Thomas William Drumm (July 12, 1871 – October 24, 1933) was an Irish-born prelate of the Roman Catholic Church. He served as bishop of Des Moines in Iowa from 1919 until his death in 1933.

==Biography==

=== Early life ===
Thomas Drumm was born on July 12, 1871, in Fore, County Westmeath in Ireland to Thomas and Mary (née Cullen) Drumm. He came to the United States in 1888, and began his studies at St. Joseph's College in Dubuque, Iowa. Drumm then entered the Grand Seminary of Montreal in Montreal, Quebec.

=== Priesthood ===
Drumm was ordained to the priesthood for the Archdiocese of Dubuque in Montreal by Archbishop Paul Bruchési on December 21, 1901. He then furthered his studies at the Catholic University of America in Washington, D.C. After his ordination, the archdiocese assigned Drumm to pastoral positions in several missions. He was named pastor of St. Patrick's Parish in Cedar Rapids, Iowa, in 1915.
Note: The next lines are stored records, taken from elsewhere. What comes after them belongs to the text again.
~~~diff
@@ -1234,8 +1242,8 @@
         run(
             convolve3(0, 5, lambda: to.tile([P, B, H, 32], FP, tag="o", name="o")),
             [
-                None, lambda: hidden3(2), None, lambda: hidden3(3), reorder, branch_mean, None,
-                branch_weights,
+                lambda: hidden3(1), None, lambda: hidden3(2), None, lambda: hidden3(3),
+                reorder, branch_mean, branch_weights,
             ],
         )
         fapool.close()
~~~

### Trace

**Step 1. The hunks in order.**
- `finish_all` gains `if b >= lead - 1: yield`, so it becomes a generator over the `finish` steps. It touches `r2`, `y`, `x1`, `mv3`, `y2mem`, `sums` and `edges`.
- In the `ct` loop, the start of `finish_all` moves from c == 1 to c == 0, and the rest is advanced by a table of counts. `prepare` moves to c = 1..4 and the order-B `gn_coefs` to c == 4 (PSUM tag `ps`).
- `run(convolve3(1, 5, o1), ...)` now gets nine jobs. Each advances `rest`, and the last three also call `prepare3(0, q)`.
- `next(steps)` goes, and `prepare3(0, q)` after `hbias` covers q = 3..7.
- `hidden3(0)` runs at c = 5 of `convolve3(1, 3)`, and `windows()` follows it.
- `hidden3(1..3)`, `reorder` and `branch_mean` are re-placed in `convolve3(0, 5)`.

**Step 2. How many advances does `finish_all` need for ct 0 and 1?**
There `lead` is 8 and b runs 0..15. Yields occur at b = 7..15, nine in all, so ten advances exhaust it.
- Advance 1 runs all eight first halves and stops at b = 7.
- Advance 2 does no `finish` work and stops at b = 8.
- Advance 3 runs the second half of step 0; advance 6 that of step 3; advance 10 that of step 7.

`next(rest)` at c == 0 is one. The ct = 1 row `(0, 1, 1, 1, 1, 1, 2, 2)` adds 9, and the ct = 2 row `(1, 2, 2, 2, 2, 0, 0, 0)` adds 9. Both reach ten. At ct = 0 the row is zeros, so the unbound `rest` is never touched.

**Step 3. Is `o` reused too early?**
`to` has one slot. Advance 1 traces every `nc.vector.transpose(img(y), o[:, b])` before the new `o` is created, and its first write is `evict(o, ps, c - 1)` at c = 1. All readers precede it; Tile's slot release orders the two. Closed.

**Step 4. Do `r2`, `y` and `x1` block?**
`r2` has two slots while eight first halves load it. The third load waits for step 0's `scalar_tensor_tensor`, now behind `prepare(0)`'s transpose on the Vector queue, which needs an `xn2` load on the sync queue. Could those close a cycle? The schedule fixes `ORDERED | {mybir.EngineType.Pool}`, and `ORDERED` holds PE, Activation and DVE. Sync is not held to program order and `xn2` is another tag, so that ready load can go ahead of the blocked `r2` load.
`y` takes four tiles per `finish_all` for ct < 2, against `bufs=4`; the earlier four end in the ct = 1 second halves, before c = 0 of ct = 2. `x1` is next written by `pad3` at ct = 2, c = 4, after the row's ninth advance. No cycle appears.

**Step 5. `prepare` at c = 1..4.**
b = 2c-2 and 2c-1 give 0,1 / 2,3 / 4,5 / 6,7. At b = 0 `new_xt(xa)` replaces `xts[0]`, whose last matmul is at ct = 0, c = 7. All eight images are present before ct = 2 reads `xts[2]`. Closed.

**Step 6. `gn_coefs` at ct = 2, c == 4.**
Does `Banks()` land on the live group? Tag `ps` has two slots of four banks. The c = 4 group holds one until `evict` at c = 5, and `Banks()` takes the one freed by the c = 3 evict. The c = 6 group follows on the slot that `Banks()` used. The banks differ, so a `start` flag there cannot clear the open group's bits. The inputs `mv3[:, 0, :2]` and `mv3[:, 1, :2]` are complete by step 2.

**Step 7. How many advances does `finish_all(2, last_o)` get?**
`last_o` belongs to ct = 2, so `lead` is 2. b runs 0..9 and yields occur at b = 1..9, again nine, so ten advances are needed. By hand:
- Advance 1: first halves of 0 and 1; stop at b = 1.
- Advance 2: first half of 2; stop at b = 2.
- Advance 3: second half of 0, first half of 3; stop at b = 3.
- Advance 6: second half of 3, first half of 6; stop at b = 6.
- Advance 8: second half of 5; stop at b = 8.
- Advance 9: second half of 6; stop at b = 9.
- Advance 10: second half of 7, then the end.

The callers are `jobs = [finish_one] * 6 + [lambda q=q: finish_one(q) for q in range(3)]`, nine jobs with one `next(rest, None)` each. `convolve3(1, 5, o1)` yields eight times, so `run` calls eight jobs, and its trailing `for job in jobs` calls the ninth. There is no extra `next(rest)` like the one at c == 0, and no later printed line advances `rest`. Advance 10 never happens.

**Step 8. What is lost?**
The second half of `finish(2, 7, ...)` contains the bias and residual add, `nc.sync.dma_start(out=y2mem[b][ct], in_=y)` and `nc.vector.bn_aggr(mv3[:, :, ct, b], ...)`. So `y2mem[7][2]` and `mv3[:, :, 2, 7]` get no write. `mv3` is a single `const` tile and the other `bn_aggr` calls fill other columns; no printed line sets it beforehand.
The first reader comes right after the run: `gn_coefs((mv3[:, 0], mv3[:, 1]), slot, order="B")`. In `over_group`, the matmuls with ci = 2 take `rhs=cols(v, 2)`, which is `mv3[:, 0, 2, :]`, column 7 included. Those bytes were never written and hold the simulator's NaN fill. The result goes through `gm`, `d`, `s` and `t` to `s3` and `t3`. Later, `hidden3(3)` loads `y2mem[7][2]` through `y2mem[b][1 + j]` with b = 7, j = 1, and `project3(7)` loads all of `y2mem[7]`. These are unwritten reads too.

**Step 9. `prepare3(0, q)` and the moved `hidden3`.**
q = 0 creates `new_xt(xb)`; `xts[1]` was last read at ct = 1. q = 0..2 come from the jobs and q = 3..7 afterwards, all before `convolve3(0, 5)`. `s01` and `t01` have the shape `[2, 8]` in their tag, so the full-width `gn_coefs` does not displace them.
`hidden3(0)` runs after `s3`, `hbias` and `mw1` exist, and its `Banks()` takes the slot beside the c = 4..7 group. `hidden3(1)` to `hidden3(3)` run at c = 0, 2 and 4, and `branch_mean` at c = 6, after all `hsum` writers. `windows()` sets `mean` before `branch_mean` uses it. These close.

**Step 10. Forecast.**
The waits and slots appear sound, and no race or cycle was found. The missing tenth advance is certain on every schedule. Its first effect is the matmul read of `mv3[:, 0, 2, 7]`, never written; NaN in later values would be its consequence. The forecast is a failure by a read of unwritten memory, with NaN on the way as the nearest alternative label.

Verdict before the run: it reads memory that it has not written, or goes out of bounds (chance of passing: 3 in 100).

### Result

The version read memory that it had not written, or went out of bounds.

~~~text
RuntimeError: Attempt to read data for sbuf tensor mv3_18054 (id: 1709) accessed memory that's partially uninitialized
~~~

=== Bishop of Des Moines ===
On March 28, 1919, Drumm was appointed the second bishop of Des Moines by Pope Benedict XV. He received his episcopal consecration at the Cathedral of Saint Raphael in Dubuque, Iowa, on May 21, 1919, from Archbishop John Joseph Keane, with Bishops James J. Davis and Edmond Heelan serving as co-consecrators. In 1924 he became the first Catholic bishop to preach regularly on the radio, offering monthly broadcasts on WHO-AM in Des Moines.

Drumm died in Des Moines on October 24, 1933 at age 62.